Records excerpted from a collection
──────────

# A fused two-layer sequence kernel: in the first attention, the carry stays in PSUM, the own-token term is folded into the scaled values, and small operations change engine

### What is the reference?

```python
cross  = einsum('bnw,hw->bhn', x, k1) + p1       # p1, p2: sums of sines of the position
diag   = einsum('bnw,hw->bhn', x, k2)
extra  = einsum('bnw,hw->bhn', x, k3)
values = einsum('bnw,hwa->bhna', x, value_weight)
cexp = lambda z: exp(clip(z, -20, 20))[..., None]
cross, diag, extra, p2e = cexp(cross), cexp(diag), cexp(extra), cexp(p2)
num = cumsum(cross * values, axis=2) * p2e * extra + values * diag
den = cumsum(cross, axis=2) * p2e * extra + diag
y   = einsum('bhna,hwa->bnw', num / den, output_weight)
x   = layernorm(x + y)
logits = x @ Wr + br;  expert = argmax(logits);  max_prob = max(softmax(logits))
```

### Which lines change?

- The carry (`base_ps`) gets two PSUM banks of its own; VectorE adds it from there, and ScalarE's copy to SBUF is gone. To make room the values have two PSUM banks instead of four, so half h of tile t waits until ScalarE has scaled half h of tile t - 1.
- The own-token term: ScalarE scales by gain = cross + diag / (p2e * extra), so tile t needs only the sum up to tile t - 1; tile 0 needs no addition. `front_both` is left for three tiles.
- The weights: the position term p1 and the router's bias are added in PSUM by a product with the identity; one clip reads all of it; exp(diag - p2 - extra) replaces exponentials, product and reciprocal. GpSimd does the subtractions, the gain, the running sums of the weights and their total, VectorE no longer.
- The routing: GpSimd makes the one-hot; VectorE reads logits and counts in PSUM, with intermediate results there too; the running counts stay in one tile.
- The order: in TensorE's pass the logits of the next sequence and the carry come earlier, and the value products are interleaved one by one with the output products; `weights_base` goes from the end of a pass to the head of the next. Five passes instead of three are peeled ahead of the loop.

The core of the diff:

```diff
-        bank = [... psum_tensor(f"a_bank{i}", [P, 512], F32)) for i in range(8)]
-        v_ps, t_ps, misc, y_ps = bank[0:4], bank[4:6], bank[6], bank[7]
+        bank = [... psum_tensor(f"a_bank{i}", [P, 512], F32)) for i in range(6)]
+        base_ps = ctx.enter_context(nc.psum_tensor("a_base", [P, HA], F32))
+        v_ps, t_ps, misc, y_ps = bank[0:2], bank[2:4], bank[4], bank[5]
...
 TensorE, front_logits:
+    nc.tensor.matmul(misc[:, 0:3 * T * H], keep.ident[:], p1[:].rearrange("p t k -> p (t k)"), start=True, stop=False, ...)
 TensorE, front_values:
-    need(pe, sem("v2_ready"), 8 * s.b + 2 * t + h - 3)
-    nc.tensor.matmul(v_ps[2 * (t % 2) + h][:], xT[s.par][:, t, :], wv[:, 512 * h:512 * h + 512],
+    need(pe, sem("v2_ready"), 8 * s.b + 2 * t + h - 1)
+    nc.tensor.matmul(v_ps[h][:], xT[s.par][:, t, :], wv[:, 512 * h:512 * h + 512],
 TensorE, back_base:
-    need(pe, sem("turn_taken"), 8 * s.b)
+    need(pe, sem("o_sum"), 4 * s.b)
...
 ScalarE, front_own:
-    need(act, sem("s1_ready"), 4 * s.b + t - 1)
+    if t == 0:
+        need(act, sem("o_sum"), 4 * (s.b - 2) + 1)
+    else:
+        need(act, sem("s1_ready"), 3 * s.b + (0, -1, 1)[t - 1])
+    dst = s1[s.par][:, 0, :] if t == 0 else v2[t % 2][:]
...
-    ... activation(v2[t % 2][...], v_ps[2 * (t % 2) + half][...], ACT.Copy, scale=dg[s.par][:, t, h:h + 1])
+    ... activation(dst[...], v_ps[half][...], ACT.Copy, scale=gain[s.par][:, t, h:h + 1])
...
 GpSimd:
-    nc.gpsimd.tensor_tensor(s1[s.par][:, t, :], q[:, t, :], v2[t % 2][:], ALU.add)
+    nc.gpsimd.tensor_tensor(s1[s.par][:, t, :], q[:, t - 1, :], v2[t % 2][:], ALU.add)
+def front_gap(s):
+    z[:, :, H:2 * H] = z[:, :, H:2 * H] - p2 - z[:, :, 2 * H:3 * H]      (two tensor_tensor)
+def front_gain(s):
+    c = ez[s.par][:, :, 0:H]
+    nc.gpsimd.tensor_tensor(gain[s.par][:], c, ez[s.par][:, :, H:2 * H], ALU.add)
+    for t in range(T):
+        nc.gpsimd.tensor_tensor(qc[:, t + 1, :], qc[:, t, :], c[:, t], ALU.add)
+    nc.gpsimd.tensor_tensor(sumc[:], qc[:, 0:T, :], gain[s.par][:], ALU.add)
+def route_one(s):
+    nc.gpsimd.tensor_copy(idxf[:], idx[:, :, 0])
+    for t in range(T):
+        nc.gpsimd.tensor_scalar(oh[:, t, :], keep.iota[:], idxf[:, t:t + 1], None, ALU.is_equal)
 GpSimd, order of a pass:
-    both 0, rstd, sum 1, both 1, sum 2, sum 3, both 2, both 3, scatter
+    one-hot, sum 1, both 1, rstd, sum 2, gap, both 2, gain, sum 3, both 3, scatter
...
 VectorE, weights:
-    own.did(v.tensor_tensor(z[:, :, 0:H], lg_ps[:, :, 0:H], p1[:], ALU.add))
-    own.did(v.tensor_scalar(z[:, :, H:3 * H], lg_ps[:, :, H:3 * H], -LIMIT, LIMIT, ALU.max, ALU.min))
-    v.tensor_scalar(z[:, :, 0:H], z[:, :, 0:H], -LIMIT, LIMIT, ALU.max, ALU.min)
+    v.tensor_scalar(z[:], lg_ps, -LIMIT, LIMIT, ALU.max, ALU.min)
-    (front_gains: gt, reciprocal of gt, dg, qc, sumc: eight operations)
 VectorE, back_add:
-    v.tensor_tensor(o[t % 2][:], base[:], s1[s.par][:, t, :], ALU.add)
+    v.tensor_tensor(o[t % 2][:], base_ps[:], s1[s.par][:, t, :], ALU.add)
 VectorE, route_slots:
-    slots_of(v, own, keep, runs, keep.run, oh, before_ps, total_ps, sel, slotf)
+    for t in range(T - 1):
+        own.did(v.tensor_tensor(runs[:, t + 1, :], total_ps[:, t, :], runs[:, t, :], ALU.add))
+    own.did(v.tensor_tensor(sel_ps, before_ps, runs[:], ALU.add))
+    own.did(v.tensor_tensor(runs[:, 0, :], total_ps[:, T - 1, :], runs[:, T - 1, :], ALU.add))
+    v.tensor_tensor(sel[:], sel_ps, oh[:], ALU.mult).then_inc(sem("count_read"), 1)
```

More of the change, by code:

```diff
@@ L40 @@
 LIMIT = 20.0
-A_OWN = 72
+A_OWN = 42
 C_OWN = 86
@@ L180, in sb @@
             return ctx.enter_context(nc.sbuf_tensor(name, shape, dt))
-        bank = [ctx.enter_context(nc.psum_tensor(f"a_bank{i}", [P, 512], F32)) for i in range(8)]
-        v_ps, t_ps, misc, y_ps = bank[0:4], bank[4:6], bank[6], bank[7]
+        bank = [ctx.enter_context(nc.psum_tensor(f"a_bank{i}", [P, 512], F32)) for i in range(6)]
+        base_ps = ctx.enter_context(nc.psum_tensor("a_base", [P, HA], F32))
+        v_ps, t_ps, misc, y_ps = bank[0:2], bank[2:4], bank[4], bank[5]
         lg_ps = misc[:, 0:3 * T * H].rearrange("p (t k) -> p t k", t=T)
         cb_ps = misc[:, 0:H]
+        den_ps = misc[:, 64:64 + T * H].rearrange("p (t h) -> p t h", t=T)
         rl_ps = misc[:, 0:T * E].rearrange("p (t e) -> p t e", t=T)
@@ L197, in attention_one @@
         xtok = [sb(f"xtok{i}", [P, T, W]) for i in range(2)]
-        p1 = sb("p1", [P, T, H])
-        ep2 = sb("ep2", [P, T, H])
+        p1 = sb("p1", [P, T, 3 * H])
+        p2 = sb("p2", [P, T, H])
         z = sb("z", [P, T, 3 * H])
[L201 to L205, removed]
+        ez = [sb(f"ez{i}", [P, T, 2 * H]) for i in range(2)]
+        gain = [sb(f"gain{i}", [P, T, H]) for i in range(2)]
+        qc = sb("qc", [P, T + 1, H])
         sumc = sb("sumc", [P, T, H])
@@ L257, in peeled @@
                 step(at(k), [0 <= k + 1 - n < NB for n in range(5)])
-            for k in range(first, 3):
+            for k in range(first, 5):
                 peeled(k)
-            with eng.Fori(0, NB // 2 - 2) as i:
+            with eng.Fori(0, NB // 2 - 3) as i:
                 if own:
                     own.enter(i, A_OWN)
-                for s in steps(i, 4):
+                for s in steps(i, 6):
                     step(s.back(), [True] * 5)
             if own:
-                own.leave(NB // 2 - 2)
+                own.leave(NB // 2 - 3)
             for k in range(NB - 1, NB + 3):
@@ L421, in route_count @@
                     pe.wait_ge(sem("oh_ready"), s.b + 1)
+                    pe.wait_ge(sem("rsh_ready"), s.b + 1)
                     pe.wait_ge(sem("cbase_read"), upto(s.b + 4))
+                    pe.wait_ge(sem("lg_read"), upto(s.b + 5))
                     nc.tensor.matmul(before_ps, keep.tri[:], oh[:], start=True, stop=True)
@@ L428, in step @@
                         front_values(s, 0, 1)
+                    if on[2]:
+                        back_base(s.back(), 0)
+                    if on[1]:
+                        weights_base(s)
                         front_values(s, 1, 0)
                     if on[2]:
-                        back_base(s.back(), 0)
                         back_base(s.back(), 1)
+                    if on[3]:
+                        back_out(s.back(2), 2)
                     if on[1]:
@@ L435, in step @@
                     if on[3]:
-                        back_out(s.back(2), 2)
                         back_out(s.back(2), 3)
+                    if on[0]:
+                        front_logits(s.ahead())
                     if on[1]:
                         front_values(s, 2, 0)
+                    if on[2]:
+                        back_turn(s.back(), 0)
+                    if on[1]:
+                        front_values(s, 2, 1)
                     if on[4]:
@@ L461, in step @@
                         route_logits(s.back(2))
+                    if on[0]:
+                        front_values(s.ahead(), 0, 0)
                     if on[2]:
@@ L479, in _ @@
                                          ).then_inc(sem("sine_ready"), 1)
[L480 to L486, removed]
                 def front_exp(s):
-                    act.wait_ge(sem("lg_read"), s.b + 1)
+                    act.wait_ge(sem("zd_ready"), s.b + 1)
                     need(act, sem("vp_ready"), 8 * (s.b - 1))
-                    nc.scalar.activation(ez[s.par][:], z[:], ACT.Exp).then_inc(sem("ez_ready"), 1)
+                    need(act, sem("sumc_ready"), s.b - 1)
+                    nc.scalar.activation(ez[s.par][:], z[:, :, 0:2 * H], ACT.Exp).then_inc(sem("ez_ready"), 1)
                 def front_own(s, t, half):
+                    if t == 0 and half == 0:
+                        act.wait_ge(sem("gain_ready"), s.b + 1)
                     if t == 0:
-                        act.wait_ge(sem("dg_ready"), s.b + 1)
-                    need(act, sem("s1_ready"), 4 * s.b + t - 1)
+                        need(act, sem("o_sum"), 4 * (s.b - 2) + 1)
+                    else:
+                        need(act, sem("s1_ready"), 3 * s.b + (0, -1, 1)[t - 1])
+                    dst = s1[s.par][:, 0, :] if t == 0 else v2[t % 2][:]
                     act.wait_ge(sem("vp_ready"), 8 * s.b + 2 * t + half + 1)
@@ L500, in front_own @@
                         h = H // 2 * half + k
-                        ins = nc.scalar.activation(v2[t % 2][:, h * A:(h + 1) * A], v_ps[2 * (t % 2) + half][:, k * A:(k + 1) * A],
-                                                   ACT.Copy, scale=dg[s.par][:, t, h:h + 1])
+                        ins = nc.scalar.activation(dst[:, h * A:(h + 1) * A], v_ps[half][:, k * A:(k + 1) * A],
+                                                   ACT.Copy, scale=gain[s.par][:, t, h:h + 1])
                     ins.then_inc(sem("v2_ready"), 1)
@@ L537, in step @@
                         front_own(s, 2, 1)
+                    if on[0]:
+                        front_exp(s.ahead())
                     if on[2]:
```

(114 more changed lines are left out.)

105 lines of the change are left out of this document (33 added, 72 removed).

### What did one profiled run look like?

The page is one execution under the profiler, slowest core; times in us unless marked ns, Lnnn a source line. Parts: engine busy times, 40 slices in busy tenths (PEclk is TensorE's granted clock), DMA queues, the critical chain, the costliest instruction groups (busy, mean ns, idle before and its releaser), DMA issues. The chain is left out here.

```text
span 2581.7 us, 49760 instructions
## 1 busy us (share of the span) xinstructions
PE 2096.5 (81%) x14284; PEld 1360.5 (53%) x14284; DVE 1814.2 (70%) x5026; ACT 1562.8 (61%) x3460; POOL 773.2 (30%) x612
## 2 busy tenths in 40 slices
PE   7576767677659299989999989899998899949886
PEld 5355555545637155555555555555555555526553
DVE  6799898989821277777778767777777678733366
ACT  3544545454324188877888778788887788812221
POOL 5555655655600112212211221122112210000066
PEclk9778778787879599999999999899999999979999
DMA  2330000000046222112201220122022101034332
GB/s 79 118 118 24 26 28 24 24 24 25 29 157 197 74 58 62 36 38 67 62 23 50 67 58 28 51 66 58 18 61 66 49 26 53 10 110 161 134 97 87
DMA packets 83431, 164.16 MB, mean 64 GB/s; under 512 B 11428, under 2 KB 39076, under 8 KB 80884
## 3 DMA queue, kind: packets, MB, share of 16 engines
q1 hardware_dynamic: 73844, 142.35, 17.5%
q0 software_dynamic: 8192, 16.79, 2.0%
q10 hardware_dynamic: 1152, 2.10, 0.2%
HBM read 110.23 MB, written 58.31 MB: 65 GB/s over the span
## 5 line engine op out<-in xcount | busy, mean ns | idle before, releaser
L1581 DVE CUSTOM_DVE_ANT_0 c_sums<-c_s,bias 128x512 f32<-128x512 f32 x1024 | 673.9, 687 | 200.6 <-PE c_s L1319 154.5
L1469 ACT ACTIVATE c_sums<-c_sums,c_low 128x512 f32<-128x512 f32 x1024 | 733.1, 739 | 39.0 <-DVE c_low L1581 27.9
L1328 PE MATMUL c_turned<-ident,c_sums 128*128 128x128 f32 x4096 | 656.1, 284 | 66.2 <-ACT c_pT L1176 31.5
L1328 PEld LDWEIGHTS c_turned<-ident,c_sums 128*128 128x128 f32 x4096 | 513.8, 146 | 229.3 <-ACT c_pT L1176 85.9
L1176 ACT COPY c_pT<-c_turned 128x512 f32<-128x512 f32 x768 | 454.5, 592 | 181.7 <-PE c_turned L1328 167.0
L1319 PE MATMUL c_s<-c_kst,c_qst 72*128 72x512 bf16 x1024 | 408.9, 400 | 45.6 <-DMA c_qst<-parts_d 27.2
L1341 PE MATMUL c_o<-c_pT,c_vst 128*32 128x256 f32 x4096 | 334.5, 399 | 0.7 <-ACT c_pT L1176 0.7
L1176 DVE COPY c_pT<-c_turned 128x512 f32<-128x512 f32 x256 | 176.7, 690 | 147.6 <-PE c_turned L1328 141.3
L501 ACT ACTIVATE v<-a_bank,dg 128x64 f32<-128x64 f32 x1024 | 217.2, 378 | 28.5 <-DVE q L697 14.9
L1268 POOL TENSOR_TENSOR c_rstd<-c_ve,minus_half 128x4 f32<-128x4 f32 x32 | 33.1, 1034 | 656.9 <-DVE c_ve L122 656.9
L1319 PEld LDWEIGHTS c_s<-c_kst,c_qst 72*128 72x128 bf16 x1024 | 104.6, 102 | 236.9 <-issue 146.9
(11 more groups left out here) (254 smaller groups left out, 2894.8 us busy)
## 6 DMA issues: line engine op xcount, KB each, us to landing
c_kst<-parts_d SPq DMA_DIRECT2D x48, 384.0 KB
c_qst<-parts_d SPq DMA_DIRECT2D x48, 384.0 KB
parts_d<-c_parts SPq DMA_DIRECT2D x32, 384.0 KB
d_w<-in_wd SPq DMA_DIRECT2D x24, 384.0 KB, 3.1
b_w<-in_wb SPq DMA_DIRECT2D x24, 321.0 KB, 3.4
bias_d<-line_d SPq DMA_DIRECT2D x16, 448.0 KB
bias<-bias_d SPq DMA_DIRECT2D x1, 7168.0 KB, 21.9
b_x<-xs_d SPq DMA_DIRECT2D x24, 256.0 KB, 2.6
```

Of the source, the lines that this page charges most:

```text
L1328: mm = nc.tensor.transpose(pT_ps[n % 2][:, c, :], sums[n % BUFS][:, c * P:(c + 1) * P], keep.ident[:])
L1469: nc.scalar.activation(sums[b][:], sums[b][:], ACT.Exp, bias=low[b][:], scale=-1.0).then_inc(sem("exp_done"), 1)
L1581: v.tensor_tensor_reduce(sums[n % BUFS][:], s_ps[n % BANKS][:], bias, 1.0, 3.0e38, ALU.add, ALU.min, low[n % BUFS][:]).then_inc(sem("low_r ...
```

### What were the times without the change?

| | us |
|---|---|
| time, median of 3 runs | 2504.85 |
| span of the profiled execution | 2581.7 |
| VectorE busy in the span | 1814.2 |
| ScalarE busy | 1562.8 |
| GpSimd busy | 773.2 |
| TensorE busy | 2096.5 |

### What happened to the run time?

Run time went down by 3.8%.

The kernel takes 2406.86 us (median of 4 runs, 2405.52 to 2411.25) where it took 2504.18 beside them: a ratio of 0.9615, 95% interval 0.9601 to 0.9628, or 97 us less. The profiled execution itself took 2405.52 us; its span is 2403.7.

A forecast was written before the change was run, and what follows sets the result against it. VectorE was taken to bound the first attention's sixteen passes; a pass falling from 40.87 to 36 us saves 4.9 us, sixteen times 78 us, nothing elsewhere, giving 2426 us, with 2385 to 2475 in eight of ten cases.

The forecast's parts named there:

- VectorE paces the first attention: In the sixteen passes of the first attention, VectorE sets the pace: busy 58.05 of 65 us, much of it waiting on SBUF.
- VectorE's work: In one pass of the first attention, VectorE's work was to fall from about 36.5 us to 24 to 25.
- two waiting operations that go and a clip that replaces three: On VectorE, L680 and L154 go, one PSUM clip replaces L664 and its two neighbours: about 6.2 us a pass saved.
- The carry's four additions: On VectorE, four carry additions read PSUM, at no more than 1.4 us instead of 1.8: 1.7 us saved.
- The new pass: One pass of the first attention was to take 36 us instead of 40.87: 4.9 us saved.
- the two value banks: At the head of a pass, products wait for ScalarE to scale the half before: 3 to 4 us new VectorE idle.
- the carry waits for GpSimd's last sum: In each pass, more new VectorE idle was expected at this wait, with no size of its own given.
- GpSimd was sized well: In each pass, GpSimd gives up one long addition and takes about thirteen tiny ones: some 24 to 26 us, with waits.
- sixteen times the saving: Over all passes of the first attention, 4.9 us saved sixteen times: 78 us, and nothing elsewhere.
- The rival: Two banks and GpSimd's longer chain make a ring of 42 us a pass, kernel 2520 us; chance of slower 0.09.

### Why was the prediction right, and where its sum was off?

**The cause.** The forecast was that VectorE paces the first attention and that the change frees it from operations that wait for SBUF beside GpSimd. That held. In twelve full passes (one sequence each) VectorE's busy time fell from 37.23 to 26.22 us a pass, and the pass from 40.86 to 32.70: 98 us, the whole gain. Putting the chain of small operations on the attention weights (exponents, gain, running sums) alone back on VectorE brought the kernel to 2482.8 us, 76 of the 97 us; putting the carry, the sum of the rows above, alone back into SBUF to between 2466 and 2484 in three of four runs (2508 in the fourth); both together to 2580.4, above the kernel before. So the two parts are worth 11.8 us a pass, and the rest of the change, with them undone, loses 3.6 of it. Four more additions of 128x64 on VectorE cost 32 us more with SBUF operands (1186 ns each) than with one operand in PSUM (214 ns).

──────────

◆ **EXERCISE GOAL**
Check each line of the data above, and please copy the ones in which the string "order" occurs.

◆ **REPLY TO THE TASK**
- The order: in TensorE's pass the logits of the next sequence and the carry come earlier, and the value products are interleaved one by one with the output products; `weights_base` goes from the end of a pass to the head of the next. Five passes instead of three are peeled ahead of the loop.
 GpSimd, order of a pass:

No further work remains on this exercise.